22. April 2026
Pflegehinweise für bedruckte Kleidung
Wie verlängert man die Lebensdauer von Textildrucken? – Der komplette Waschleitfaden
In diesem Artikel:
- Die Qualität des Transfers bestimmt die Waschbeständigkeit
- Waschanweisungen für bedruckte Kleidung
- Bedruckte Kleidung trocknen
- Bedruckte Kleidung bügeln
- Häufige Probleme und deren Lösungen
Wenn Sie Kleidung mit Transfers veredeln, möchten Sie selbstverständlich, dass sowohl das Textil als auch der Druck möglichst lange halten. Es wäre ärgerlich, wenn sich die Bedruckung durch falsches Waschen oder Trocknen zu früh abnutzt. In diesem Artikel teilen wir unsere Best Practices für die Pflege bedruckter Textilien, damit Ihre Transfers auch nach vielen Wäschen farbintensiv und haltbar bleiben.
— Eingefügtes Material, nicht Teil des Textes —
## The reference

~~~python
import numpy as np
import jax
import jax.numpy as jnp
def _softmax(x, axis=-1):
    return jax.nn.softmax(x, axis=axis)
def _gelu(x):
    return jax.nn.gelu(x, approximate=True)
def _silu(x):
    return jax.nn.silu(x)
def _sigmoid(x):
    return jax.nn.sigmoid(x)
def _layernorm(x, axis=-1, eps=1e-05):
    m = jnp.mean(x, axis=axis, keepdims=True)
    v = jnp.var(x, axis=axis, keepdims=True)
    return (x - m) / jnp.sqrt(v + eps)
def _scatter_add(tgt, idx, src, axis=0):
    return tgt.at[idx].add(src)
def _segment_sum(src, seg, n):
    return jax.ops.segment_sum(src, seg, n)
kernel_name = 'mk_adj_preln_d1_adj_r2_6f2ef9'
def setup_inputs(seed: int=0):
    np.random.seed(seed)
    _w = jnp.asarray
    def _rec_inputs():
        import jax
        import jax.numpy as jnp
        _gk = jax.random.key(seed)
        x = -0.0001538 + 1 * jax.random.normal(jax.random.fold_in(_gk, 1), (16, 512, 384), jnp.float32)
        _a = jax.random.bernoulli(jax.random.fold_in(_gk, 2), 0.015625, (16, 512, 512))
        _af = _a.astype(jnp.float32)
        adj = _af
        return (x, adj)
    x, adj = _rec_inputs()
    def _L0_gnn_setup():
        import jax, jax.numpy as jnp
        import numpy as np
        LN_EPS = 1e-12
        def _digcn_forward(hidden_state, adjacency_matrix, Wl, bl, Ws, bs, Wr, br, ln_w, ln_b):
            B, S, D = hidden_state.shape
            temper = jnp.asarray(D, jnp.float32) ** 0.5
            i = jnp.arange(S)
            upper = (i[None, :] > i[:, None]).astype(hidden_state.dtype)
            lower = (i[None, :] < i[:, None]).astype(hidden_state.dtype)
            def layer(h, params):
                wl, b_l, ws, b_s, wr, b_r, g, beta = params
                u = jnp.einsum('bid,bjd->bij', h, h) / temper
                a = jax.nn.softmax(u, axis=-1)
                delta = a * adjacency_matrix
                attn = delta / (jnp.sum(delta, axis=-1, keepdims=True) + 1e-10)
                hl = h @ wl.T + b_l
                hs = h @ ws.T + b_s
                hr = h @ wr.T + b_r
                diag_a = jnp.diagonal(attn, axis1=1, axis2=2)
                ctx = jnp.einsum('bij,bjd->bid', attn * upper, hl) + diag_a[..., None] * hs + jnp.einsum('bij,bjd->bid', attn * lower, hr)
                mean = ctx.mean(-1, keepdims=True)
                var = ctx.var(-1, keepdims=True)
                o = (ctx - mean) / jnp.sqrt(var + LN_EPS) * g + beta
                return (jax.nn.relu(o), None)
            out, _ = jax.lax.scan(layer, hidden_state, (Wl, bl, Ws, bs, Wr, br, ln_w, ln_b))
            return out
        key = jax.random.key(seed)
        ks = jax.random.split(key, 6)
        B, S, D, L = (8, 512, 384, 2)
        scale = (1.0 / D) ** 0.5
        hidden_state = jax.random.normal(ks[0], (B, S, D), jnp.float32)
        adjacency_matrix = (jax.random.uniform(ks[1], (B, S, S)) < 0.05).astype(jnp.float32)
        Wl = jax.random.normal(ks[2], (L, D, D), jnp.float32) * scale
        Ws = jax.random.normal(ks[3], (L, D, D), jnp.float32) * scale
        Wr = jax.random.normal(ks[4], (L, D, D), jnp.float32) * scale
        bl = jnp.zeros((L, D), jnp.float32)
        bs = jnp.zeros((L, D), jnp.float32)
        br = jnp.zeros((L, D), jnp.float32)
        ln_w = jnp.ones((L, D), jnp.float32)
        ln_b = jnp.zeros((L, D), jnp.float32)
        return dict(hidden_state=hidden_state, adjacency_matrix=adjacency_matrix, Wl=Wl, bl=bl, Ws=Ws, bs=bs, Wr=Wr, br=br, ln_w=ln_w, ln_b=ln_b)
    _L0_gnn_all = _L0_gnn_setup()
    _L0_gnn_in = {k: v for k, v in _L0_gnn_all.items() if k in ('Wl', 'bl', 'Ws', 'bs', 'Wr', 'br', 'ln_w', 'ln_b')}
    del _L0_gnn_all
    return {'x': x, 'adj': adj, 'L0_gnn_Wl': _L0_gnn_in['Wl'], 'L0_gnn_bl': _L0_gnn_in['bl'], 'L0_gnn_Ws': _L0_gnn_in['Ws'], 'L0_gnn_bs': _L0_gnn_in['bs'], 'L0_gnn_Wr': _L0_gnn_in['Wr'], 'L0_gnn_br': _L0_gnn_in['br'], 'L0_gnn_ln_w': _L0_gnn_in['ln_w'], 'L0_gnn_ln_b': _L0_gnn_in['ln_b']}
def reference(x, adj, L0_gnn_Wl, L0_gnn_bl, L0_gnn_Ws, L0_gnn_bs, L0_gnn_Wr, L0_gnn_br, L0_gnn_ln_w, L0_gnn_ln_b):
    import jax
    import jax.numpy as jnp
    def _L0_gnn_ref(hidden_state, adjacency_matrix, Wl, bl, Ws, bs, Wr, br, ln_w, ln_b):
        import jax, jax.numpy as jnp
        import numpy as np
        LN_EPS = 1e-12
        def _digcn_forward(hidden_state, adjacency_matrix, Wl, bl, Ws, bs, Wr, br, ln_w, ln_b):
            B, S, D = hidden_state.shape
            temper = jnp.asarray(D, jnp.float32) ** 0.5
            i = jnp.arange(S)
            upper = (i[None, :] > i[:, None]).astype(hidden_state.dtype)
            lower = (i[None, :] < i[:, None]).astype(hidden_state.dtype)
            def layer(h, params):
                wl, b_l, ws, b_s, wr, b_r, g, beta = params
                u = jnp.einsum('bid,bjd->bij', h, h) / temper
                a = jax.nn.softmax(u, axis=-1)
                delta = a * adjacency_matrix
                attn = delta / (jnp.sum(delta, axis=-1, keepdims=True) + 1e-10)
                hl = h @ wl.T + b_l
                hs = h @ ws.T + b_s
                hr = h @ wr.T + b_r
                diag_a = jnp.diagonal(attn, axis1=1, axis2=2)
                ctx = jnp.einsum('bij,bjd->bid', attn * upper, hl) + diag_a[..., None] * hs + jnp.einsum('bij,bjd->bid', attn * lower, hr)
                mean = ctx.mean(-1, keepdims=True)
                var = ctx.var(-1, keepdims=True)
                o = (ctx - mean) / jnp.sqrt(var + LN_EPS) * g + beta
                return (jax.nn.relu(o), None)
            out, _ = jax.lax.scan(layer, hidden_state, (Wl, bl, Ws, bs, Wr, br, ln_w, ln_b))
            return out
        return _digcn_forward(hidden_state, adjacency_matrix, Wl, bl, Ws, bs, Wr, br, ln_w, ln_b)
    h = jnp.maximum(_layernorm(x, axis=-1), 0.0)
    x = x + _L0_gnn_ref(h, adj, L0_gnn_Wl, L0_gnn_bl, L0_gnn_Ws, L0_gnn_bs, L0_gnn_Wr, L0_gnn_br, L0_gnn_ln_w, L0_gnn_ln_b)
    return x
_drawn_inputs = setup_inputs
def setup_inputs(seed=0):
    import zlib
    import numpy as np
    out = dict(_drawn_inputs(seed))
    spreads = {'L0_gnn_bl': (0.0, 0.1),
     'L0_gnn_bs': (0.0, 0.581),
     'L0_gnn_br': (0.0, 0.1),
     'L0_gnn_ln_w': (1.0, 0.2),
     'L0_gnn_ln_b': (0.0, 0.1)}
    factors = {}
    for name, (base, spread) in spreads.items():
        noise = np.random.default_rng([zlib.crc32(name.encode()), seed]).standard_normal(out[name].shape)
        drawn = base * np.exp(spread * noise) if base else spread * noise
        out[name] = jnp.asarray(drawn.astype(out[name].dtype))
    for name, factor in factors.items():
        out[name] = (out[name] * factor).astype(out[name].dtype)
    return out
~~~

Die Qualität des Transfers bestimmt die Waschbeständigkeit
Alles beginnt mit der Wahl des richtigen Transfers für Ihre Anwendung, denn nicht alle Transfers sind gleich waschbeständig. Unsere wasserbasierten Siebdrucktransfers sind für außergewöhnliche Haftung und Farbbeständigkeit entwickelt – selbst nach Dutzenden von Waschgängen.
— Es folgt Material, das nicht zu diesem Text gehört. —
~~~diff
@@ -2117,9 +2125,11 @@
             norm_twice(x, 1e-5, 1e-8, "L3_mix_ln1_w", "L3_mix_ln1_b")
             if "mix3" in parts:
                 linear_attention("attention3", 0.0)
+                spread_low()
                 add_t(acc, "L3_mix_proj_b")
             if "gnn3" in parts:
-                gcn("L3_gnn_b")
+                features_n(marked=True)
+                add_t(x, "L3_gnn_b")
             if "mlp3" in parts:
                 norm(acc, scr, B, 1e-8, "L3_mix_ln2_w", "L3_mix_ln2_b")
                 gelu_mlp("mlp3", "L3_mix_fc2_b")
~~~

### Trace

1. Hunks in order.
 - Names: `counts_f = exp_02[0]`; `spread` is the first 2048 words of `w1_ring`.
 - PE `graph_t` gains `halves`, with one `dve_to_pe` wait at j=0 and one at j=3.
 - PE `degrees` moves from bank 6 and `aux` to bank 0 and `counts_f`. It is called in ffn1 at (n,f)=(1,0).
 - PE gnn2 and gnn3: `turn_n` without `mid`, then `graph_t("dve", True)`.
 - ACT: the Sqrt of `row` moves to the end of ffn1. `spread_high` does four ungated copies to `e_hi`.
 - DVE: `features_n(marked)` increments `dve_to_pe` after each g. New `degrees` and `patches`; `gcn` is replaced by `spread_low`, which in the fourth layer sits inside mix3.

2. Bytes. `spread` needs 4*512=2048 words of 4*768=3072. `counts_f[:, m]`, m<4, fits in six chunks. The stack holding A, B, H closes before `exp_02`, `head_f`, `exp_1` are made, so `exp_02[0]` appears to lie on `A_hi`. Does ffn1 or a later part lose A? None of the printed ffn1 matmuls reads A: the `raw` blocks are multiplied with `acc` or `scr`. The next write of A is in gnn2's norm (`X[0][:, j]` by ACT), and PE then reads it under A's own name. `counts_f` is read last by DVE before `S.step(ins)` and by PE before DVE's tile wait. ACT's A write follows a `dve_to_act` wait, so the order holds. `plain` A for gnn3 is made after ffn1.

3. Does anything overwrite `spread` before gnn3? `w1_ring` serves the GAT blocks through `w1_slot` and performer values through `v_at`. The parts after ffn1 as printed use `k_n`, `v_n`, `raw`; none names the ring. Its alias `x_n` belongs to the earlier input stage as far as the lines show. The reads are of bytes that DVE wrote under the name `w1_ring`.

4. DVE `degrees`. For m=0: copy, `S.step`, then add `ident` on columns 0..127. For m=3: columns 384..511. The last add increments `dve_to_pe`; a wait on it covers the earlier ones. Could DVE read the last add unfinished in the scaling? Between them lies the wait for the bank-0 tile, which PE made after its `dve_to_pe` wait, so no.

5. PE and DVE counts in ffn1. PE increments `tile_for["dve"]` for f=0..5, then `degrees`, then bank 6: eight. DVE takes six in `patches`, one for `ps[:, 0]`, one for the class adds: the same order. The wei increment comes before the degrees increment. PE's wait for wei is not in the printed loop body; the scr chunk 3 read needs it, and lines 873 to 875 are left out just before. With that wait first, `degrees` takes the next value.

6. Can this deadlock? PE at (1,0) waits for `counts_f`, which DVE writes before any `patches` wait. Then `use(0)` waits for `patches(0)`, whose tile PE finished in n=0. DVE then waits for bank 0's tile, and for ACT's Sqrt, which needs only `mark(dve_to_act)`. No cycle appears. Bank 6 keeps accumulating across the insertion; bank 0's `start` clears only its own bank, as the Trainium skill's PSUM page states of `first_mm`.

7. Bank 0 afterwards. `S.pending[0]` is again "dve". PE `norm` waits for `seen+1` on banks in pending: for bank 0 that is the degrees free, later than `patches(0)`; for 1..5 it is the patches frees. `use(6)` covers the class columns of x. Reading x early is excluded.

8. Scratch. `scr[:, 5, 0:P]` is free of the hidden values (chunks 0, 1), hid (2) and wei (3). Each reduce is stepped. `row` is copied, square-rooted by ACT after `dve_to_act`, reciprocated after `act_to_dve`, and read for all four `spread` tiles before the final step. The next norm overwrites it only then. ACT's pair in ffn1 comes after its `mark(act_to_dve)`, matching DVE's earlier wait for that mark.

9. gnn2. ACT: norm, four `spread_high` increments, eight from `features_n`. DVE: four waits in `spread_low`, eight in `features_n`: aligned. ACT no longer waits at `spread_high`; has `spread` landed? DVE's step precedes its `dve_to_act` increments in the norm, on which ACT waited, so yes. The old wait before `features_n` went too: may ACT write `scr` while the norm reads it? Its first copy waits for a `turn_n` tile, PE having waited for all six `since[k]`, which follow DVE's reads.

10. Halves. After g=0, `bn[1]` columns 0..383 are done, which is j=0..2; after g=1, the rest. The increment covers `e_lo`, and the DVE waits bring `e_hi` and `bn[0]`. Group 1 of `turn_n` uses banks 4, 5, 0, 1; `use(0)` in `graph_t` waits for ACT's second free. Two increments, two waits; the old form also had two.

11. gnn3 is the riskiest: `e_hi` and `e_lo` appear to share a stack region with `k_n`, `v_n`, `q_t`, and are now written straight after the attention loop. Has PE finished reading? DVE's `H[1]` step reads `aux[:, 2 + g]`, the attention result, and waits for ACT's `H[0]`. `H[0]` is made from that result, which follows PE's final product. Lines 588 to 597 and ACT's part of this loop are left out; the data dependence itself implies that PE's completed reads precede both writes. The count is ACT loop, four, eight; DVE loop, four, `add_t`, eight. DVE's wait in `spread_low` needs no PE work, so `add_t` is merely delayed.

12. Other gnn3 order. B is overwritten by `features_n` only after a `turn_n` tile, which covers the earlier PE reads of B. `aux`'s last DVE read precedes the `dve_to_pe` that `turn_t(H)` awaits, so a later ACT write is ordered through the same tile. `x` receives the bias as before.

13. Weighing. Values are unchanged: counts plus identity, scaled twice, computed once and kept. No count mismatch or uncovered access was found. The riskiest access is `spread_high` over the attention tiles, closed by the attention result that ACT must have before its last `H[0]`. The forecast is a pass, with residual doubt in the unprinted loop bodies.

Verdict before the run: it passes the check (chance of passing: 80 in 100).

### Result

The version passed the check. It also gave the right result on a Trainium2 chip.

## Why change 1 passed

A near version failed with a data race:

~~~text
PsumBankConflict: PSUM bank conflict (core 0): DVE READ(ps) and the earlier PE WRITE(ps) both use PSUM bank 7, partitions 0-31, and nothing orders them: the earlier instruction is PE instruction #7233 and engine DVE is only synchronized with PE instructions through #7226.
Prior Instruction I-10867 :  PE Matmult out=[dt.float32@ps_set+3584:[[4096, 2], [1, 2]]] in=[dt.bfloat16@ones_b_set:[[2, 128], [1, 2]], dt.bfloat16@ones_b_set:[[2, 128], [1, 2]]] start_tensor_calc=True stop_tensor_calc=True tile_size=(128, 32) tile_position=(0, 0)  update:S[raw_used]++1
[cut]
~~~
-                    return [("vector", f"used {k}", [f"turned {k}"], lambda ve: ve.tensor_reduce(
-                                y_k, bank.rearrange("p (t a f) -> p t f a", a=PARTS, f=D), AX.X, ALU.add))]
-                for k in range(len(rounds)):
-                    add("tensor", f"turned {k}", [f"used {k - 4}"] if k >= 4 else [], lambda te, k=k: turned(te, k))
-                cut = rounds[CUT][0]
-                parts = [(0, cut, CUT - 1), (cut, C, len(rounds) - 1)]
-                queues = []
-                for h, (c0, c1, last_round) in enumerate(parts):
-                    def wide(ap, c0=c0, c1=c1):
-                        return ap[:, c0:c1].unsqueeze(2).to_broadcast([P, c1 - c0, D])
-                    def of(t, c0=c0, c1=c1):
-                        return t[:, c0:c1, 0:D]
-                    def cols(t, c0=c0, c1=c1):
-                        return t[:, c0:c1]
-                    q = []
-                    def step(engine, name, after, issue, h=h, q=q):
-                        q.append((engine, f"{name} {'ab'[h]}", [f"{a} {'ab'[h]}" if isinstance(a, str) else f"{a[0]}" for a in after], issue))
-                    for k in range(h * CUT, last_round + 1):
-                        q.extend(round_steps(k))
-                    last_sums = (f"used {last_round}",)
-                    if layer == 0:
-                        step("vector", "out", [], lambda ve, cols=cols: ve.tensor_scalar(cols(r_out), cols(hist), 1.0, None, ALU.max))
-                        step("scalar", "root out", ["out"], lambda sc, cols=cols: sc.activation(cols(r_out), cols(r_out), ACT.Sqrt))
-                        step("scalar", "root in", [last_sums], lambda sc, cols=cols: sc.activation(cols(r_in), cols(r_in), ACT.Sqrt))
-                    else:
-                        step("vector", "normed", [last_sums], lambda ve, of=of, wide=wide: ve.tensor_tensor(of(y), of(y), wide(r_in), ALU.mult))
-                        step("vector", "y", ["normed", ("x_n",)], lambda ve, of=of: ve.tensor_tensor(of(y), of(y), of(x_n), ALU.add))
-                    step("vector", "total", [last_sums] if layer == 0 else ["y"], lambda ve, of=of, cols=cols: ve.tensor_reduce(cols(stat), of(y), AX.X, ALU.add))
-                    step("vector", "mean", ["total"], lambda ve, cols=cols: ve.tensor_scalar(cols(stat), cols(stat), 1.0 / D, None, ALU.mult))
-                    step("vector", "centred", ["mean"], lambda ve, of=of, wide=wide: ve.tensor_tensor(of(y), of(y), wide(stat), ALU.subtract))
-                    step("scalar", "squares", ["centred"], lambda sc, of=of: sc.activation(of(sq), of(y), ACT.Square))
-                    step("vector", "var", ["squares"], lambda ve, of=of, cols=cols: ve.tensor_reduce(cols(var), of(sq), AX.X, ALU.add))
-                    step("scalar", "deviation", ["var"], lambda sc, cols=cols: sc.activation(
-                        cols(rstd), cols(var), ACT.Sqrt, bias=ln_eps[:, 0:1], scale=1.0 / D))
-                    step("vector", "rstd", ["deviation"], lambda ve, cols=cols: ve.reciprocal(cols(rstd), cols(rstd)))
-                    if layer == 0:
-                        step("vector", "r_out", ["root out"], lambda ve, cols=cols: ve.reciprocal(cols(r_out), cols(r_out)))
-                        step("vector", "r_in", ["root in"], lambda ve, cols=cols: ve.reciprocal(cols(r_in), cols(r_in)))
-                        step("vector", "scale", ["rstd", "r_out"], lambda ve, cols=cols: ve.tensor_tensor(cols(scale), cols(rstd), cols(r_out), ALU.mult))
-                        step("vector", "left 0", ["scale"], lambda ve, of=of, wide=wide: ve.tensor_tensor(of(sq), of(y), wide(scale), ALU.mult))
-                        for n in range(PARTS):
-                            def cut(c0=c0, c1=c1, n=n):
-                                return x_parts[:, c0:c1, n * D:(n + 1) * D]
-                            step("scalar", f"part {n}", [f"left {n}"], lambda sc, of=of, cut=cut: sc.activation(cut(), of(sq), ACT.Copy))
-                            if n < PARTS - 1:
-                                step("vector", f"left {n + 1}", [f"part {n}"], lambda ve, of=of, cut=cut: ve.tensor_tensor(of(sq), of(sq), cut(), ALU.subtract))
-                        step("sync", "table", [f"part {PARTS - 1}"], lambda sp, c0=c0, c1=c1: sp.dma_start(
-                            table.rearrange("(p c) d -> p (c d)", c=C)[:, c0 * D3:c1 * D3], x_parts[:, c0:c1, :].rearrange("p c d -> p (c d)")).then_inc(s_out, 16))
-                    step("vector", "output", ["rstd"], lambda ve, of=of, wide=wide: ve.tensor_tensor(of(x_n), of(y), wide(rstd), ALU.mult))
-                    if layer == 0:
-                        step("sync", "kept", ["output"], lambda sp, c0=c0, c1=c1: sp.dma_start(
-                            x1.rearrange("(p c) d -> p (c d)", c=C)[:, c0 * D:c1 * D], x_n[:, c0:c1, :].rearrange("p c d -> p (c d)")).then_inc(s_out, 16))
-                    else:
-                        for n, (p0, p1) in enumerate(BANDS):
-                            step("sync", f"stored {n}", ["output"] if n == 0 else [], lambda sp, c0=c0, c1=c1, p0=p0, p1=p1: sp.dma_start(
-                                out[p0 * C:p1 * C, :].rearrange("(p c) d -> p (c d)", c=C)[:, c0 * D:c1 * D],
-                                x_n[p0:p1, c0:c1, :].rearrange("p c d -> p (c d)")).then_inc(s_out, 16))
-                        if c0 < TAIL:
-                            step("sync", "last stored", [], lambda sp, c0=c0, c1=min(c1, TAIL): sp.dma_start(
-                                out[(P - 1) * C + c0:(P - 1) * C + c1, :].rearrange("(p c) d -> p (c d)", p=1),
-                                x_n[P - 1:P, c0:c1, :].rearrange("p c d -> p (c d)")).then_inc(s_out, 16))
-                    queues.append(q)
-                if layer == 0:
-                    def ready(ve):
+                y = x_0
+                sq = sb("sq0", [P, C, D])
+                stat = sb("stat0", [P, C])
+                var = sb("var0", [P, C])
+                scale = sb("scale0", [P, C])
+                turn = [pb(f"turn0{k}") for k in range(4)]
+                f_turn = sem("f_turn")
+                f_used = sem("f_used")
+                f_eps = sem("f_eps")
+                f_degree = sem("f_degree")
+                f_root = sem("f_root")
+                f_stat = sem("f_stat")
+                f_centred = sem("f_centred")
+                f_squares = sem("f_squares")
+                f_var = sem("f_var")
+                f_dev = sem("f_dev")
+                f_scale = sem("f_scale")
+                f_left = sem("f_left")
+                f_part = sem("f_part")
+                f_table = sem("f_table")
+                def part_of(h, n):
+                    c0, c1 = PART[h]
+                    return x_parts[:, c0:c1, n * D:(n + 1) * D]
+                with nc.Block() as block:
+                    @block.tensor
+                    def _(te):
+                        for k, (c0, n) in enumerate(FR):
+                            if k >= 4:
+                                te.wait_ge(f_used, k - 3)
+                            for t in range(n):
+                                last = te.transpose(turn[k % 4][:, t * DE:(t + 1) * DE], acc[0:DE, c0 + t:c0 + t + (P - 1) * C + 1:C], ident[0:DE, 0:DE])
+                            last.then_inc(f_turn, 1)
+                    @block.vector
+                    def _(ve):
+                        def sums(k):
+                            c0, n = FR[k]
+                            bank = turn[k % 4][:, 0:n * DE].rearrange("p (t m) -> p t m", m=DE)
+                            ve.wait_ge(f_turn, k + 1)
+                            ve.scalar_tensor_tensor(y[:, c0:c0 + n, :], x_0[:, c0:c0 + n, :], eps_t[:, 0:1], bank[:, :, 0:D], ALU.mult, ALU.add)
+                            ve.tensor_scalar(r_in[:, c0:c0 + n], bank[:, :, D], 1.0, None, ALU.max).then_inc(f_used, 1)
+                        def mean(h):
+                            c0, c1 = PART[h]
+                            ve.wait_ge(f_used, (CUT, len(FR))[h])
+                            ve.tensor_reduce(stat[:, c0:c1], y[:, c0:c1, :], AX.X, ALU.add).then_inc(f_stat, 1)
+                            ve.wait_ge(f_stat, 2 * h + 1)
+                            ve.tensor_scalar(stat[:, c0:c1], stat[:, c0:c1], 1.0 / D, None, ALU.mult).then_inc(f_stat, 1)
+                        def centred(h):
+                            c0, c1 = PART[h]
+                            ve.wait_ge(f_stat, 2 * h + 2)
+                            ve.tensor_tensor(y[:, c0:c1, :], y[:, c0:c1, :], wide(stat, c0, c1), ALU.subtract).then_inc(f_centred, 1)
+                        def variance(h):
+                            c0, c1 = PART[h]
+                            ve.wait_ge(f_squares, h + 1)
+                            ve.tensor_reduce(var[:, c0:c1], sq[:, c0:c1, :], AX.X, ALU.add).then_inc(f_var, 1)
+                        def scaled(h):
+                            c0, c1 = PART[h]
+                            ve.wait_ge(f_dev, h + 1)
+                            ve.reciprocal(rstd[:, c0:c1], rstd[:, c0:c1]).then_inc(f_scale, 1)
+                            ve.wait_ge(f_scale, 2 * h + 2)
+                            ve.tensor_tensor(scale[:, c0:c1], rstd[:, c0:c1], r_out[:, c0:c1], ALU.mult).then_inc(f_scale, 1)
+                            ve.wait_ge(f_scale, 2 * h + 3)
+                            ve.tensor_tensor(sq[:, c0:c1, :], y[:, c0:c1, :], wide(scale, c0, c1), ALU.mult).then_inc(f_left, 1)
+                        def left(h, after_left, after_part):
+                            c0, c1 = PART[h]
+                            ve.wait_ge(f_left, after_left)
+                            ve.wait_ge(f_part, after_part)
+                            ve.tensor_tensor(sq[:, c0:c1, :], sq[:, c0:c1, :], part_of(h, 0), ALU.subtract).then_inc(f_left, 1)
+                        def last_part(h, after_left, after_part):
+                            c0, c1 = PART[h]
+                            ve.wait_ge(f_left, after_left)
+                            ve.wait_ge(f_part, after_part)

Siebdrucktransfers bestehen aus mehreren Schichten hochwertiger Farben und Klebstoffe, was ihnen eine höhere Waschbeständigkeit verleiht als bedruckte Alternativen wie DTF-Transfers.
Auch der Textiltyp spielt eine wichtige Rolle: Es ist entscheidend, den passenden Transfer für das jeweilige Material zu wählen, um Waschprobleme zu vermeiden. Wasserabweisende Stoffe benötigen eine andere Art von Transfer als Baumwolle oder Polyester, und für industriell gewaschene Arbeitskleidung sollten Sie industrielle Transfers verwenden. Mit unserem Produktfilter finden Sie schnell den optimalen Transfer für Ihre Anwendung.
Alle unsere Transfers werden regelmäßig getestet – wir waschen täglich in zwei Maschinen, um die Waschleistung kontinuierlich zu prüfen und zu verbessern. Hier teilen wir unsere bewährten Empfehlungen für maximale Haltbarkeit, damit Ihre Bedruckungen problemlos mehr als 100 Waschgänge überstehen.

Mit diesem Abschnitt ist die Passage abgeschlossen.